La Sala de Espera del Depósito: Capítulos 44 y 45

Resumen capítulos 42 y 43

El Rubio le desvela a Eusebio el origen de la droga que mató a Paula. Con esta y otras informaciones Eusebio marcha para Galicia...
 

44.

Eusebio había iniciado la operación de encender su móvil -no tenía sentido llevarlo conectado si no había cobertura- cuando se dio cuenta de que el Nino seguía enfrente de él en actitud expectante. “Maldito cotilla” se dijo a sí mismo y haciendo un vago gesto de despedida se introdujo de nuevo en el coche.
 
Mientras marcaba su número de seguridad vigilaba al Nino por el rabillo del ojo y pudo comprobar que iniciaba la maniobra de retirada con expresión sombría “Te has quedado con las ganas ¿eh?” pensó Eusebio con la sonrisa bailando únicamente en sus ojos.
 
-Hola Teresa- sólo se había mostrado su nombre en la pantalla y ya había contestado el teléfono.
 
-Hola Eusebio ¿qué tal se presenta la cosecha de este año?
 
-Todavía queda mucho para eso Teresa- sin poder evitar un tono de irritación por el desvío en el tema que les incumbía.
 
-Bueno, ya veo que quieres ir al grano.

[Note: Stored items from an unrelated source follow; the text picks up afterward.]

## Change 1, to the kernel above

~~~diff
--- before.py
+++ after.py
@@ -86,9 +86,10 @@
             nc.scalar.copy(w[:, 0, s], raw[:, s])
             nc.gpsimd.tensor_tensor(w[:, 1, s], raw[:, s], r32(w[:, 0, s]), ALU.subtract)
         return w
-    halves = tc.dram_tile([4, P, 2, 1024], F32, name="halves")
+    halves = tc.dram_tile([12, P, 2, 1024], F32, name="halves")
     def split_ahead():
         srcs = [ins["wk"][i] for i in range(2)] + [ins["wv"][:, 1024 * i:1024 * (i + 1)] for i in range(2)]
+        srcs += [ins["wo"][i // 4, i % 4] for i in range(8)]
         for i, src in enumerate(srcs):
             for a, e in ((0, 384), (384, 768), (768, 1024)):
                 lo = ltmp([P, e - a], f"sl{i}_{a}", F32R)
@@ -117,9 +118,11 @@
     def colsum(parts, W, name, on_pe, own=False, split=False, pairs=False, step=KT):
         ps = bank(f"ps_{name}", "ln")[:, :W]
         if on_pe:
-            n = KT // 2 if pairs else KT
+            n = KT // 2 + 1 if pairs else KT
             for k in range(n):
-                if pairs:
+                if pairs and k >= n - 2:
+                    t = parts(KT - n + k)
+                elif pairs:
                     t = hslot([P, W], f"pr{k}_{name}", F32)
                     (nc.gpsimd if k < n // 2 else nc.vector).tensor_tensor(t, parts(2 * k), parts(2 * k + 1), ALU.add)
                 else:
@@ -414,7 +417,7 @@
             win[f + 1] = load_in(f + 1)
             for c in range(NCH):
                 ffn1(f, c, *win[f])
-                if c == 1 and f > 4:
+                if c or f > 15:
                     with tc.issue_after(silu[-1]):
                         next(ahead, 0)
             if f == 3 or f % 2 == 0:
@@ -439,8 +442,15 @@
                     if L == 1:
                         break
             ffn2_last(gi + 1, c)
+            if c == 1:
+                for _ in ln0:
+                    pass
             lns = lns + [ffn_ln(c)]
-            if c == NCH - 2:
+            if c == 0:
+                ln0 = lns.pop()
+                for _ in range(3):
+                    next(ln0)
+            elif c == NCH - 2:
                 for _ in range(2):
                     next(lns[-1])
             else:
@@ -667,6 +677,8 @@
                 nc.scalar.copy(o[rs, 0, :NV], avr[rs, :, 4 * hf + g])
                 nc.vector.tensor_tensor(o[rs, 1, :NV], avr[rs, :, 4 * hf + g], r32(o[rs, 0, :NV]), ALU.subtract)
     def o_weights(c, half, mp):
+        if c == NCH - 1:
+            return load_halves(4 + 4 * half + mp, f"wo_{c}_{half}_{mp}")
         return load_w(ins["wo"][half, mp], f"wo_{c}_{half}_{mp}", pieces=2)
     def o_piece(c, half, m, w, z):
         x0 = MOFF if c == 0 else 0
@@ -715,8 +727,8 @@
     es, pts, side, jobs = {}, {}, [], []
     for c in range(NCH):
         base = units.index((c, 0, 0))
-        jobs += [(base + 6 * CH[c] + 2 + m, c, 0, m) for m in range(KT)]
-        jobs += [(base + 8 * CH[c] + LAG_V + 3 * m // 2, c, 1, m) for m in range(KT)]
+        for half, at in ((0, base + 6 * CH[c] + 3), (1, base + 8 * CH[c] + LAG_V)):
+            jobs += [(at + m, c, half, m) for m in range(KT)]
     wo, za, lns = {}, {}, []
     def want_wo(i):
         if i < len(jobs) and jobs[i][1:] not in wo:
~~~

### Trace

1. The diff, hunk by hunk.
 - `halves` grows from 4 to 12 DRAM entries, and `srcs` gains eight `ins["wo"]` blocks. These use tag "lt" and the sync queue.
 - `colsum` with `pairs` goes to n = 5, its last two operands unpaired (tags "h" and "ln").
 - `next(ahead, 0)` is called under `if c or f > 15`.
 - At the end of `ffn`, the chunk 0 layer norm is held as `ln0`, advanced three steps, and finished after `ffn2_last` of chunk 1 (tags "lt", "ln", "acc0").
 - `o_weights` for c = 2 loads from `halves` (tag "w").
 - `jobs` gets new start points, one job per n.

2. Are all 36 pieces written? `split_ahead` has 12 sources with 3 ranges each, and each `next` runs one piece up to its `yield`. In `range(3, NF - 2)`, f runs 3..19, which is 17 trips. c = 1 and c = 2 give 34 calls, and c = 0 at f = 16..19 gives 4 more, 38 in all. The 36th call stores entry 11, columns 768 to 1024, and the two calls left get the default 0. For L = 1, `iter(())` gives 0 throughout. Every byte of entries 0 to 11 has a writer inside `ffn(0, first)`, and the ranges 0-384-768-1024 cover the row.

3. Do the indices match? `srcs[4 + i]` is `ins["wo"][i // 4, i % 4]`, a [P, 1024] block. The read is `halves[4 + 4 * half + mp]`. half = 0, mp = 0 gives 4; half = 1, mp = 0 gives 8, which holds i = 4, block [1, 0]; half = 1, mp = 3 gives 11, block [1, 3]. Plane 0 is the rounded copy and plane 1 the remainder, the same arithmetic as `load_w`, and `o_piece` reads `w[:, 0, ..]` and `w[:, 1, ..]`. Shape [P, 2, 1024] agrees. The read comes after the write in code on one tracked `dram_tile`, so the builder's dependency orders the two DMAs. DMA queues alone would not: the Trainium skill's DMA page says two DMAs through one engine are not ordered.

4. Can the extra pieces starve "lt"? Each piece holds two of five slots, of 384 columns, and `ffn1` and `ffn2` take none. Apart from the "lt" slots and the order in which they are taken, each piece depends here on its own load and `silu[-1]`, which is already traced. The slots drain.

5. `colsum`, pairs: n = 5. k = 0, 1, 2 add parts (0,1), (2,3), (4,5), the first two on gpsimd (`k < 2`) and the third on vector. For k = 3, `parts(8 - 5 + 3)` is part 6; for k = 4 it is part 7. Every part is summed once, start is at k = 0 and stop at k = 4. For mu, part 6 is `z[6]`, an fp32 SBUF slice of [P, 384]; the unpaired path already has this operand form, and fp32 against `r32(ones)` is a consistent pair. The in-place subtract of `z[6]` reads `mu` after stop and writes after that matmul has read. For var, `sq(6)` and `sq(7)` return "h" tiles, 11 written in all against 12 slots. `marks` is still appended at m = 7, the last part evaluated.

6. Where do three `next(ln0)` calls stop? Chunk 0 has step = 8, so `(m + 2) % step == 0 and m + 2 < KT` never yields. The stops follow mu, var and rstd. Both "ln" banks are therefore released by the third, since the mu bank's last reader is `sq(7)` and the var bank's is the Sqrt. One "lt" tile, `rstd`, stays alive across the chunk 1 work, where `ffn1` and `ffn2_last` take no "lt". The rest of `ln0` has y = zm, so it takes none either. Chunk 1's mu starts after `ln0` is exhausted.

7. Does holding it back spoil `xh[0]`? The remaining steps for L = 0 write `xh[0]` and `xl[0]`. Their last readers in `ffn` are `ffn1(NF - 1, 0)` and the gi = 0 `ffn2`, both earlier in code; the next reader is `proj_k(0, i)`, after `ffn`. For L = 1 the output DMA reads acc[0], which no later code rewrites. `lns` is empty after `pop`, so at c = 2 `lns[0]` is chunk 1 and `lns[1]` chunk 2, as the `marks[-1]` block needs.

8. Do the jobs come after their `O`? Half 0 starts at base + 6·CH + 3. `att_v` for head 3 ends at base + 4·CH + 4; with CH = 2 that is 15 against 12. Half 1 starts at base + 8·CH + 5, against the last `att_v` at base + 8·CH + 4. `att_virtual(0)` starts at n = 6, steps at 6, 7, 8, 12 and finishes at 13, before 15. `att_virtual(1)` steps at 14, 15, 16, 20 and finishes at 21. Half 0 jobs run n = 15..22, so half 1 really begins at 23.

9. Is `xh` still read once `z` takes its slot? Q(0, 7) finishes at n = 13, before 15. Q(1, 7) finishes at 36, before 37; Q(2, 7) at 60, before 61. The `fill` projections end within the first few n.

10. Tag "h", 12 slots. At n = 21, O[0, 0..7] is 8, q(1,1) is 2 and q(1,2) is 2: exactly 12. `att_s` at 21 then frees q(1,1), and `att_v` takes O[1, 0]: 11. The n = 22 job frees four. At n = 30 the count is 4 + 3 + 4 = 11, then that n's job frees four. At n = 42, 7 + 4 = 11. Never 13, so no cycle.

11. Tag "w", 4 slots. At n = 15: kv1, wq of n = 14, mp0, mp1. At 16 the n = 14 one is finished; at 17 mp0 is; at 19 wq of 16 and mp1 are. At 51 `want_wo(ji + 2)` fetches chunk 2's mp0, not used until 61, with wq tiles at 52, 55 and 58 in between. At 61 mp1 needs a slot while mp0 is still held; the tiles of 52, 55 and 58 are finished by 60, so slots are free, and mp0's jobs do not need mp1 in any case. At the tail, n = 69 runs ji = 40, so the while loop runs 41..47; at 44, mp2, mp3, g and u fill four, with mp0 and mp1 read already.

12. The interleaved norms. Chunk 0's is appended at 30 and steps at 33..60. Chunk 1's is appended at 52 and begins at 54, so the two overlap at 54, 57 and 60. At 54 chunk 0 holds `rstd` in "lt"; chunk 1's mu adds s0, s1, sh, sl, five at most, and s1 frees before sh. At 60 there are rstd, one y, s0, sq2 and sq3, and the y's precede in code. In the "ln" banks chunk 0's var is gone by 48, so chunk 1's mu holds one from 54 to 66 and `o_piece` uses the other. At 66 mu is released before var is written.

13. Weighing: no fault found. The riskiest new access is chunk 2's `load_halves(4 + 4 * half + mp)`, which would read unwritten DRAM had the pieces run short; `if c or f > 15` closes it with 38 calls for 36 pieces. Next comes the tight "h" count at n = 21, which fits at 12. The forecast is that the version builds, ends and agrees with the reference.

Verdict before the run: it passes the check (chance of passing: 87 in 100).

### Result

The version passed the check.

Para hacerlo no te va a quedar más remedio que ir al locutorio de tu amigo el cacique porque la noticia la debes ver con tus propios ojos pero como tenía que avisarte pues ya te adelanto un poco, si quieres.
 
-Sabes que sí Teresa.
 
-Encontrarás tres cosas, un documento escaneado, un vídeo y una noticia de la prensa digital- pausa para hacer una respiración honda -El documento es la copia de la orden de detención que me ha facilitado un colega del juzgado donde se interpuso la denuncia anónima por corrupción policial y tráfico de estupefacientes- Nueva pausa para imprimir un tono más fuerte a su voz -Primera y última vez Eusebio.
 
-Sé que te has arriesgado mucho por mí y además de agradecértelo, que no te quepa la menor duda de que te lo devolveré.
 
-No, si no me cabe y además, la verdad es que yo también tengo ya un interés personal en que se aclare todo este berenjenal pero me temo que una vez más los auténticos responsables no van a pagar por ello.
 
-¿Qué me dices Teresa?
 
- Por favor, mira los archivos y me llamas. Es posible que esté equivocada, tú tienes mucha más experiencia que yo en estas cosas.
 
-Lo haré inmediatamente. Por cierto ¿cómo va el tema de Andy?
 
-Pues creo que razonablemente bien. Estoy trabajando con un colega psiquiatra para darle fundamento a la teoría de “la enajenación mental transitoria” y es posible que los cargos pasen de asesinato a homicidio. Depende de la fiscalía y ahora mismo están muy ocupados con el nuevo caso que se esta convirtiendo en mediático, pero no quiero contarte más, quiero que lo veas tú mismo.
 
-¿Y de ánimo?
 
-Pues es curioso pero está de buen humor y no para de decir que se ha quitado un peso de encima. No le importa estar en la cárcel pero es porque hemos tenido suerte con Instituciones Penitenciarias y no le ha tocado en un módulo homófobo.
 
-Seguro que algo tuviste que ver tú en eso.
 
-Bueno Eusebio, estas cosas ya se sabe, se solicitan pero no tienes nunca la seguridad de que te las vayan a conceder. El caso es que se ha juntado con una especie de grupo de teatro y están preparando un show del tipo del Born
 
Carcajadas a ambos lados de la línea.
 
-Bueno Teresa, me voy a ver lo que me has mandado que estoy muy intrigado. Luego te cuento.
 
-¿Volverás Eusebio?
 
-¿Vendrás tú Teresa?
 
La_Sala_de_Espera_del_Deposito
 

45.

Dejó el coche aparcado frente a la iglesia, aunque Puente Velho era el pueblo más importante de la comarca se iba perfectamente andando a todos sitios. 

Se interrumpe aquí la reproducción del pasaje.